An EMIS Shift for Equitable and Inclusive Education
DHIS2 for Education takes advantage of decades of experience using DHIS2 for public-sector information management in more than 70 countries across the world. 6 Ministries of Education are involved in the global research project: Eswatini, Mozambique, The Gambia, Sri Lanka, Togo and Uganda.
The Gambian Education Sector has made progress in providing educational services, increasing enrollment numbers and reaching gender parity in basic and secondary education. The Gambia has also made significant efforts to address quality challenges in areas such as teacher qualifications and deployments, integrating public school curricula in madrassas, and piloting technologyinformed teaching approaches. The Ministry of Basic and Secondary Education (MoBSE) has made equitable, inclusive and quality education a top priority in the Education Policy 2016-2030 with the improvement of learning outcomes a major objective.
The current EMIS is highly centralized; characterized by an aggregated and paper-based data system, with the Annual School Census (ASC) as the primary data source. The ASC is distributed to schools, with manual data entry leading to an annual statistical yearbook as a tool for monitoring and evaluation of the education sector.
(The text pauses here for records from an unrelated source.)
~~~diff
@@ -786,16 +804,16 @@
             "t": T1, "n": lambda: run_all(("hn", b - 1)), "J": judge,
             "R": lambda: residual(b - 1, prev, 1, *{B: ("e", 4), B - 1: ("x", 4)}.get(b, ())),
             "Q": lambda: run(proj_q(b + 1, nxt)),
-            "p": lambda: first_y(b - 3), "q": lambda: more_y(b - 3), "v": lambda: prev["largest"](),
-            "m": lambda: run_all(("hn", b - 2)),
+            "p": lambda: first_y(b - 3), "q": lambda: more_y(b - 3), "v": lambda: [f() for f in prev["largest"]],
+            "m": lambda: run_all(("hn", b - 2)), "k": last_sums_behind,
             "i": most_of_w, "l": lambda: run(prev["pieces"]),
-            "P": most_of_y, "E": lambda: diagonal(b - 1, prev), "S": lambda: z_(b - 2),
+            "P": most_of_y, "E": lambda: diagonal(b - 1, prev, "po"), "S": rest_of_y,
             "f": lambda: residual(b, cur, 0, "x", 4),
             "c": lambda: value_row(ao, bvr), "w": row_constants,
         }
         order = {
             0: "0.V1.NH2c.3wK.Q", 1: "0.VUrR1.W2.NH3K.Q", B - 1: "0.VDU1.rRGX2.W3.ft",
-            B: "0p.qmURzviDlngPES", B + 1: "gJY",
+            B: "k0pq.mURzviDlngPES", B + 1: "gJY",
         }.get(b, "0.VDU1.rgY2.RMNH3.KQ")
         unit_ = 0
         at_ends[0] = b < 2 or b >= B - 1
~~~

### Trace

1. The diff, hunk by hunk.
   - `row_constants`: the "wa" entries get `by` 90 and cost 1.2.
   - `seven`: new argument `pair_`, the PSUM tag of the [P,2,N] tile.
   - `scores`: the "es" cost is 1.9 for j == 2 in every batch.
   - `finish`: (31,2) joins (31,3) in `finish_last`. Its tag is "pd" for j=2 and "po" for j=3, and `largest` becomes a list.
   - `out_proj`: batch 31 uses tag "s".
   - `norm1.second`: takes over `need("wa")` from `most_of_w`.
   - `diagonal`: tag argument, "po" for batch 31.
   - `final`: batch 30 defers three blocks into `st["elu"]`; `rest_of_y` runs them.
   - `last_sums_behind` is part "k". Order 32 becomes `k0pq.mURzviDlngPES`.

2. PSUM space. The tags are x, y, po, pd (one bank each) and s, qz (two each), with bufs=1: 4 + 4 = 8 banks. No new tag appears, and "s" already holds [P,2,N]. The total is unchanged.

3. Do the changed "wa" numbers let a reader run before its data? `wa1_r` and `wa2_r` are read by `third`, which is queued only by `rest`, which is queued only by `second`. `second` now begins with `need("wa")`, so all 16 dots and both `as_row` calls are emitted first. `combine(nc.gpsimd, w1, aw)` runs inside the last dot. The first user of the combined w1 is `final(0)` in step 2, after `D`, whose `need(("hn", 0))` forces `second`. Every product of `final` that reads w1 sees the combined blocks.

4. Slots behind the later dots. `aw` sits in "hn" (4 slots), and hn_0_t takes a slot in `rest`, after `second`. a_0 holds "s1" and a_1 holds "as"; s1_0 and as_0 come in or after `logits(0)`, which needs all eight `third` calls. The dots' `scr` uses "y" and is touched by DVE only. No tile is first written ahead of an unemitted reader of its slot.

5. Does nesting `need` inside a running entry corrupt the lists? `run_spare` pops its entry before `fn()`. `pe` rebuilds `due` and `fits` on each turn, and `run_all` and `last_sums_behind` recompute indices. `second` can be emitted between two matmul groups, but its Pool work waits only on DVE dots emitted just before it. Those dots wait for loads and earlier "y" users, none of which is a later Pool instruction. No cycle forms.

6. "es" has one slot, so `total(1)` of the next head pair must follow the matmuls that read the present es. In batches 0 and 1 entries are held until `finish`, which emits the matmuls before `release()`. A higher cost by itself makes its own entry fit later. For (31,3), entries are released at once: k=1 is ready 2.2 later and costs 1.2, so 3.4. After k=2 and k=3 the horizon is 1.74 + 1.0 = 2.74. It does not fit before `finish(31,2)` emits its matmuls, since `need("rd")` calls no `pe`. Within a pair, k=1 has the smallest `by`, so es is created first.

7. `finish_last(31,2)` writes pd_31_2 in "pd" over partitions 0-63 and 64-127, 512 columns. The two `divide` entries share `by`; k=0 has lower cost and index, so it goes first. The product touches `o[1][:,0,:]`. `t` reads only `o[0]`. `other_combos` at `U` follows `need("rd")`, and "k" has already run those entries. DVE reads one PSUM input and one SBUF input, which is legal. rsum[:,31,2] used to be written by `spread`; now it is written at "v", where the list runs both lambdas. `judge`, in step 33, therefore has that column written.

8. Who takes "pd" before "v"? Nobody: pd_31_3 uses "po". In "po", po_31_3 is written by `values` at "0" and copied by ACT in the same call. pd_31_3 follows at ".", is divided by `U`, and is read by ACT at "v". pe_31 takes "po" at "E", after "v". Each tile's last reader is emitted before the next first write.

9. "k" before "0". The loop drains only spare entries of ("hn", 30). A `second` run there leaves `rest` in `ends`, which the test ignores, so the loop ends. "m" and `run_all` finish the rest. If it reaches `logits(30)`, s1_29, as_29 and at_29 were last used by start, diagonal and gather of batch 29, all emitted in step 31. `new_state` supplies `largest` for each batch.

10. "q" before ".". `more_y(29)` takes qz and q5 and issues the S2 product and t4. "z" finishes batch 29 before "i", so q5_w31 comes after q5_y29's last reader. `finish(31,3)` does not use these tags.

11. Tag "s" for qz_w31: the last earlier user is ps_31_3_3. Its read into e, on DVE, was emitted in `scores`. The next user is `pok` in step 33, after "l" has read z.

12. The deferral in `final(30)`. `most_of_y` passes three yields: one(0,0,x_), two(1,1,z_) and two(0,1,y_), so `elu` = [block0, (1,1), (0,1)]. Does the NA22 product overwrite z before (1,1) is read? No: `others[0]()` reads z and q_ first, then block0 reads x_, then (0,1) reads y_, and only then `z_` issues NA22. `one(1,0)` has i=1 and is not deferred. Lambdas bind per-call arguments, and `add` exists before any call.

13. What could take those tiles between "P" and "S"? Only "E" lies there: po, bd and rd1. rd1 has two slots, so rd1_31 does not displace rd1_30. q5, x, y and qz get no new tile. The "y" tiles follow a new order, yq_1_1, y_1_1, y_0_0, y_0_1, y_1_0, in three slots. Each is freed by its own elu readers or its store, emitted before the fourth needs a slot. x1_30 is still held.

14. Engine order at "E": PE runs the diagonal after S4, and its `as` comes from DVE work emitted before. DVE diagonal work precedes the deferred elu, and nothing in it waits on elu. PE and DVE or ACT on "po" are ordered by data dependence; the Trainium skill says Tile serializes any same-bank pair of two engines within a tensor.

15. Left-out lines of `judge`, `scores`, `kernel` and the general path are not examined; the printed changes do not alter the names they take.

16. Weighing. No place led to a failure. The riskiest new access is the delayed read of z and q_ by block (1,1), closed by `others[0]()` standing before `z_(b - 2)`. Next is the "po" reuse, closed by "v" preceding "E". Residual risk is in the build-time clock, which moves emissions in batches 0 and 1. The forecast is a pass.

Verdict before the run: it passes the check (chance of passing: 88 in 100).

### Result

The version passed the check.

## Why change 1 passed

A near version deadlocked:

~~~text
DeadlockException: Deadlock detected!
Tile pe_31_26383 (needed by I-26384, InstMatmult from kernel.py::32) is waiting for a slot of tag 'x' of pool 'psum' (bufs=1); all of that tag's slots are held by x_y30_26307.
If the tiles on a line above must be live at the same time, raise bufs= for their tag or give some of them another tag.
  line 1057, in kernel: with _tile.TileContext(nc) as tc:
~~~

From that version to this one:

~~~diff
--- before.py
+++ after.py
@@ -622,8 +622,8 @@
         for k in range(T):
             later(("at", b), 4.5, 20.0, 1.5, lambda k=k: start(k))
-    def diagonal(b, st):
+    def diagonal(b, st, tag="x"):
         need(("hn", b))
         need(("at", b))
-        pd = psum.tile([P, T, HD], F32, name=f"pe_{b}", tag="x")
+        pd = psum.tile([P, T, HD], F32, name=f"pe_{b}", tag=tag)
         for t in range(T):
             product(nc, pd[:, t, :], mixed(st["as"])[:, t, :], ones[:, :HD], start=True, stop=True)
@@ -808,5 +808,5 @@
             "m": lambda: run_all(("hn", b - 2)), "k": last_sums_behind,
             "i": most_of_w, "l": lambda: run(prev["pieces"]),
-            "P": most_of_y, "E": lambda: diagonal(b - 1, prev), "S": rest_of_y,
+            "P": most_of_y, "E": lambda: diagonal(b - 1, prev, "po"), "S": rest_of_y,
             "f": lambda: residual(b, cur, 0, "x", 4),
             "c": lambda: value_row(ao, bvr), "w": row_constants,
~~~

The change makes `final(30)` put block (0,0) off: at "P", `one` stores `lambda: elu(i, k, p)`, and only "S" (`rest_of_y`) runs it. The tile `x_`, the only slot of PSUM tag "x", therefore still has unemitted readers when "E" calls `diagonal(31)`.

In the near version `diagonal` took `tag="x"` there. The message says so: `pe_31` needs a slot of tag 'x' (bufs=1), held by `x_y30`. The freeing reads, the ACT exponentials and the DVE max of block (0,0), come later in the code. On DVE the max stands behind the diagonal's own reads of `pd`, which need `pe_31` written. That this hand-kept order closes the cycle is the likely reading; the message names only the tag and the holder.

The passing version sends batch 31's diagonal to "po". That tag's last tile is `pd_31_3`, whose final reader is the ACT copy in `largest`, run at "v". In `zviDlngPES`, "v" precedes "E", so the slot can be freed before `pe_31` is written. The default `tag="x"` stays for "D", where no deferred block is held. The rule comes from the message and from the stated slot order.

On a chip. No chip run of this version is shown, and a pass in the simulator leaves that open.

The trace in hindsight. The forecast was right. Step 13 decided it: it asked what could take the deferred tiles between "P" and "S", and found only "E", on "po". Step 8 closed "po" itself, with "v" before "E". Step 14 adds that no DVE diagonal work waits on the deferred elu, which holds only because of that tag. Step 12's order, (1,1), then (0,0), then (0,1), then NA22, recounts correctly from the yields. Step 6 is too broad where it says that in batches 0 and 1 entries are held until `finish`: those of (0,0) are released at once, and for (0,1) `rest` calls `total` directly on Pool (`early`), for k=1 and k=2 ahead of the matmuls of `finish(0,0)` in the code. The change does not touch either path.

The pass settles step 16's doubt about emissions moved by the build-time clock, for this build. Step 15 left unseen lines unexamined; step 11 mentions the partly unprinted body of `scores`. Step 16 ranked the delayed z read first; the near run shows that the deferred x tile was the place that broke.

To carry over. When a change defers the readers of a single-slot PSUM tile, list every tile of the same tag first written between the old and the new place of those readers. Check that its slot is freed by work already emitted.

Fragmented databases for HR, examinations and infrastructure exist, with an absence of a comprehensive database bringing together different data sources for cross-analysis and planning.
There has been a critical EMIS shift, which saw an alignment of EMIS to the Education Policy 2016-2030 and the Monitoring and Evaluation Framework, with an aim to increase awareness on equity, inclusion and quality educational and social services. This entails closing the data gap to ensure EMIS is able to focus on individual teachers and learners, moving from aggregate to include individual teacher and learner tracking to better understand who learners are, the environment around them and how this impacts the learning experience in order to plan and respond.
In 2021 a national student registration exercise launched the individual student identification number, marking the start of the potential for longitudinal tracking of students.
DHIS2 for Education has been introduced in The Gambia to respond to this shift, leveraging existing health-sector DHIS2 capacity and facilitating a move to ensure equity, inclusion and quality educational services through digitization of EMIS and collection of individual-level data.